Die Genossenenschaften haben schon immer eine hohe Autonomie genossen. Die Sortimente sind regional unterschiedlich – das ist auch die Stärke der Migros, welche der Marke den Wert «Nähe» verleiht. Für eine konsequente und glaubwürdige Markenführung wäre es aber sicher besser, wenn das Nein flächendeckend ausfallen würde.
Ihre Prognose: Wie wird die Abstimmung ausgehen?
Wenn es um die Mobilisierung geht, dürften die Bewahrer in der Überzahl sein. Deshalb, und auch verbunden mit dem gelernten Einkaufsmuster, als Migros-Kundin den Alkohol bei Denner zu besorgen, gehe ich eher von einem Nein aus.

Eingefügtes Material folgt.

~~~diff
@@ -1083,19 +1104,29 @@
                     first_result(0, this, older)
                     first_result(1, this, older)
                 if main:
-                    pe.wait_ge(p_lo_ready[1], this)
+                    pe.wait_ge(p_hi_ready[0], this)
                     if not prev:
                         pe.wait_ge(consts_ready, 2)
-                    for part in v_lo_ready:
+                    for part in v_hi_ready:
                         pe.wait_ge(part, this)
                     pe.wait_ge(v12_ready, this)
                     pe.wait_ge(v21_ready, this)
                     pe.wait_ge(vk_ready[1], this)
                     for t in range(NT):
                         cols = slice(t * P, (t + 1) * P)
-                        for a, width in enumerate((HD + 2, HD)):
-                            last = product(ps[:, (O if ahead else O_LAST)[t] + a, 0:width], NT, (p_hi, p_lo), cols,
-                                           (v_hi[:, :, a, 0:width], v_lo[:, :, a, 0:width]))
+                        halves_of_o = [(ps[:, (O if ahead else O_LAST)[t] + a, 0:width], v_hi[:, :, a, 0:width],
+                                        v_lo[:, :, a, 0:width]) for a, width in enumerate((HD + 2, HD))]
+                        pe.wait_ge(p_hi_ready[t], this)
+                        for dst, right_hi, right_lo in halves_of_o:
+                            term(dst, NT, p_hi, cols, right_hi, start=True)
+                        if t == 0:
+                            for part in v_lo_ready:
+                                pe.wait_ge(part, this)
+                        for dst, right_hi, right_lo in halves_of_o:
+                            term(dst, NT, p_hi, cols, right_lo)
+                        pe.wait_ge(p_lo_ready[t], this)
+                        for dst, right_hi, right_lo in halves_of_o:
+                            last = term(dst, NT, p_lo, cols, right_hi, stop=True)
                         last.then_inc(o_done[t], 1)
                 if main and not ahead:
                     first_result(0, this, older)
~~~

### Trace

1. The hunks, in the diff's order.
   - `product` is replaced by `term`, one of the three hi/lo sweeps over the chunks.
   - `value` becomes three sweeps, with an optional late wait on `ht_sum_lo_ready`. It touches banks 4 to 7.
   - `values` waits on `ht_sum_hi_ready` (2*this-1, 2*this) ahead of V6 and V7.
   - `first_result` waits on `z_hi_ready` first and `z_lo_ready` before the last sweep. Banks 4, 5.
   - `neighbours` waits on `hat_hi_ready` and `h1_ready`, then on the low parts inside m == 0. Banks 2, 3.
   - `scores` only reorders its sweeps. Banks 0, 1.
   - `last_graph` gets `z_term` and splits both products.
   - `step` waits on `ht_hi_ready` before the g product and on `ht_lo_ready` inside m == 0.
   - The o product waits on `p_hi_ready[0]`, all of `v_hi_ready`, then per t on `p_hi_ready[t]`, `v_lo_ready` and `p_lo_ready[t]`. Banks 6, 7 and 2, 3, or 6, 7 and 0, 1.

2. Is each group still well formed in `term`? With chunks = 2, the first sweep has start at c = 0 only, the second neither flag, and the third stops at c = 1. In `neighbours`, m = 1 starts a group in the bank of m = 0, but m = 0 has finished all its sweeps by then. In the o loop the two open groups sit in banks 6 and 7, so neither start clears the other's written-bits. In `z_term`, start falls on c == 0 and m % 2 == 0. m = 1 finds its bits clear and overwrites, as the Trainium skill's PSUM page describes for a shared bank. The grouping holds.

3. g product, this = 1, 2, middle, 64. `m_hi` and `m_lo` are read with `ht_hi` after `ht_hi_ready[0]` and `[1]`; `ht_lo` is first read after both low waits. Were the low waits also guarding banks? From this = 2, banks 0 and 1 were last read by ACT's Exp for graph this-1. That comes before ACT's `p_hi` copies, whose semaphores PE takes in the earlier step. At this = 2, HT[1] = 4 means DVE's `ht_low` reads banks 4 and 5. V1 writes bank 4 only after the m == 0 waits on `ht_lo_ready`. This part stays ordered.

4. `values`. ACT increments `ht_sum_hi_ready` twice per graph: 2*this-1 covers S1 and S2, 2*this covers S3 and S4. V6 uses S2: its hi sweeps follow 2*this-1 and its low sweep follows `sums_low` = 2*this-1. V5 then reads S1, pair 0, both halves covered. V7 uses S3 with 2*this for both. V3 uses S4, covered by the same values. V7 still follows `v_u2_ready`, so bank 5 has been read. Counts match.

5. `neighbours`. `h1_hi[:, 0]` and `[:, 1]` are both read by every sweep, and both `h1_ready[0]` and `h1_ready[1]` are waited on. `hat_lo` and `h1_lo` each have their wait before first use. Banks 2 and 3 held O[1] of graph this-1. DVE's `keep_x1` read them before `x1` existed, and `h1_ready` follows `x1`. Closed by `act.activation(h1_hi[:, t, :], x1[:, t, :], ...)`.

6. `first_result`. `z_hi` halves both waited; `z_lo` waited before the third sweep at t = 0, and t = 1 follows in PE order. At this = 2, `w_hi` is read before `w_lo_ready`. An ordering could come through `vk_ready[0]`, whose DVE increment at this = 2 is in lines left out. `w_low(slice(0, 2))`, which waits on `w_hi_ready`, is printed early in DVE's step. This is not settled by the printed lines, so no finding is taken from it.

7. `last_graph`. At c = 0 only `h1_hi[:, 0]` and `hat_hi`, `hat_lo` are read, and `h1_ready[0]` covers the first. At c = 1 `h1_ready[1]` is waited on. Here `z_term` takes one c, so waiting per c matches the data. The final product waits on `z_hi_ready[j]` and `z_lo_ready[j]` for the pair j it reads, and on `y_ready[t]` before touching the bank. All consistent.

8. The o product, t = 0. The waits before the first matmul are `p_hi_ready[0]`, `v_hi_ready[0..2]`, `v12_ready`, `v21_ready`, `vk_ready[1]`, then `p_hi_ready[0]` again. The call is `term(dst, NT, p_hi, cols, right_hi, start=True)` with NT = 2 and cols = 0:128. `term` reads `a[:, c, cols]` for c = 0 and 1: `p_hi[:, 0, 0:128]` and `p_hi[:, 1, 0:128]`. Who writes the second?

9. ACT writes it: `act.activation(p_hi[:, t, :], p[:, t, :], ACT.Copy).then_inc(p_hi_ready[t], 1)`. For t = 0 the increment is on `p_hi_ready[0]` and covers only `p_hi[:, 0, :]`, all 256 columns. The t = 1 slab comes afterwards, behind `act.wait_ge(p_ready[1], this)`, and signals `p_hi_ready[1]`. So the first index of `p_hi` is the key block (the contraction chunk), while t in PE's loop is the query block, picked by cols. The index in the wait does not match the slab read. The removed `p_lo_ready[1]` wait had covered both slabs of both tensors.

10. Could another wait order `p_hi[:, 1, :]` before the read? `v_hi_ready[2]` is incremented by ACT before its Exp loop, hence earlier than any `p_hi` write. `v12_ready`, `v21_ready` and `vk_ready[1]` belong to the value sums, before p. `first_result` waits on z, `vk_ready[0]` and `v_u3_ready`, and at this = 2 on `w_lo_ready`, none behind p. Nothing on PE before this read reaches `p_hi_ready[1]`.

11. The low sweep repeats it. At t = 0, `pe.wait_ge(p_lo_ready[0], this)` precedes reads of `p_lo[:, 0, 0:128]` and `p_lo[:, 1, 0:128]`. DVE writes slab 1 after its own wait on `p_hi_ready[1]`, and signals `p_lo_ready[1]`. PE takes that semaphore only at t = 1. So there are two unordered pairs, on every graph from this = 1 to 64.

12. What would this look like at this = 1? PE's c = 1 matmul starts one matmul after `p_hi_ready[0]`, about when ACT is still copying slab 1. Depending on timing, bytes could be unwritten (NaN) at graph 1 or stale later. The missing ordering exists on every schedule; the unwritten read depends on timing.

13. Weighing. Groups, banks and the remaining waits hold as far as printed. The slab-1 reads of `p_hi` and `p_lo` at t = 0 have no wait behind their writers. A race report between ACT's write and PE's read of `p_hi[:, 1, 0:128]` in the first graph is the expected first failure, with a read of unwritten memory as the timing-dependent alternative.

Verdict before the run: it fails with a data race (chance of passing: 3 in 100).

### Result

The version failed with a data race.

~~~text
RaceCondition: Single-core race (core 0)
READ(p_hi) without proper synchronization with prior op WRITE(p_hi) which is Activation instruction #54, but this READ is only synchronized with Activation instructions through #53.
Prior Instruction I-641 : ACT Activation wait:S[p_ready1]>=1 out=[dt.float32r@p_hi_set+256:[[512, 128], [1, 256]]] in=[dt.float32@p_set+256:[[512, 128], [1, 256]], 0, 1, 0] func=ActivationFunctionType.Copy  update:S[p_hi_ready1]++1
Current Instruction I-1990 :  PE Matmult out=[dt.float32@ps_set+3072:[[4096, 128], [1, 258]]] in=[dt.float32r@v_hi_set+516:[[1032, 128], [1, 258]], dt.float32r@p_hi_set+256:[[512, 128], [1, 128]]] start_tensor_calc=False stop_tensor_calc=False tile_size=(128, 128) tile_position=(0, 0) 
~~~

*Pam Hügli, ist Co-Leiterin des CAS Brand Leadership an der Hochschule für Wirtschaft Zürich (HWZ) und CEO/Partnerin der Kommunikationsagentur Serviceplan Suisse. Das Unternehmen ist weder für die Migros noch für Coop tätig, ebenso wenig für Aldi Suisse, Denner oder Lidl Schweiz.
1 Kommentar
Ich hoffe sehr, dass diese nicht mehr zeitgemässe (Frage. War die Beschränkung je zeitgemäss, wenn man den historischen Hintergrund kennt?) Beschränkung aufgehoben wird. Es macht schlicht keinen Sinn, dass einer der grössten Detailhändler kein Vollsortiment anbietet kann/will, weil die Migros kein Alkohol verkaufen darf. One-Stop-Shopping ist hier das Zauberwort. Einerseits ist es ein Irrglaube, dass der Konsument der Alkohol konsumieren möchte, auf diesen verzichtet nur, weil die Migros diesen nicht im Regal führt. Vielmehr ist anzunehmen, dass der Kunde direkt zum Detailhändler mit Alkohol im Sortiment ausweicht, oder er eben zusätzlich einen Detailhändler aufsucht der Alkohol im Sortiment führt. Wenn ich das ganze noch unter dem Aspekt der Umwelt betrachte, wird die Umwelt zusätzlich unnötig belastet, weil zusätzliche Kilometer gefahren werden. In der Stadt oder in grossen Einkaufszentren ist dies wohl kein grosses Problem, da vielerorts die Detailhändler nah zueinander operieren. Auf dem Lande hingegen kann es eben schon vorkommen, dass der eine Detailhändler wesentlich weiter weg zu erreichen ist als die Migros, auch muss nicht sein das der nächste Denner gleich um die Ecke zu finden ist. Ich hoffe das wir Genossenschafter im 2022 in der Realität angekommen sind und wir uns von alten Zöpfen trennen können. Nostalgie ist etwas Schönes, hier aber nicht angebracht.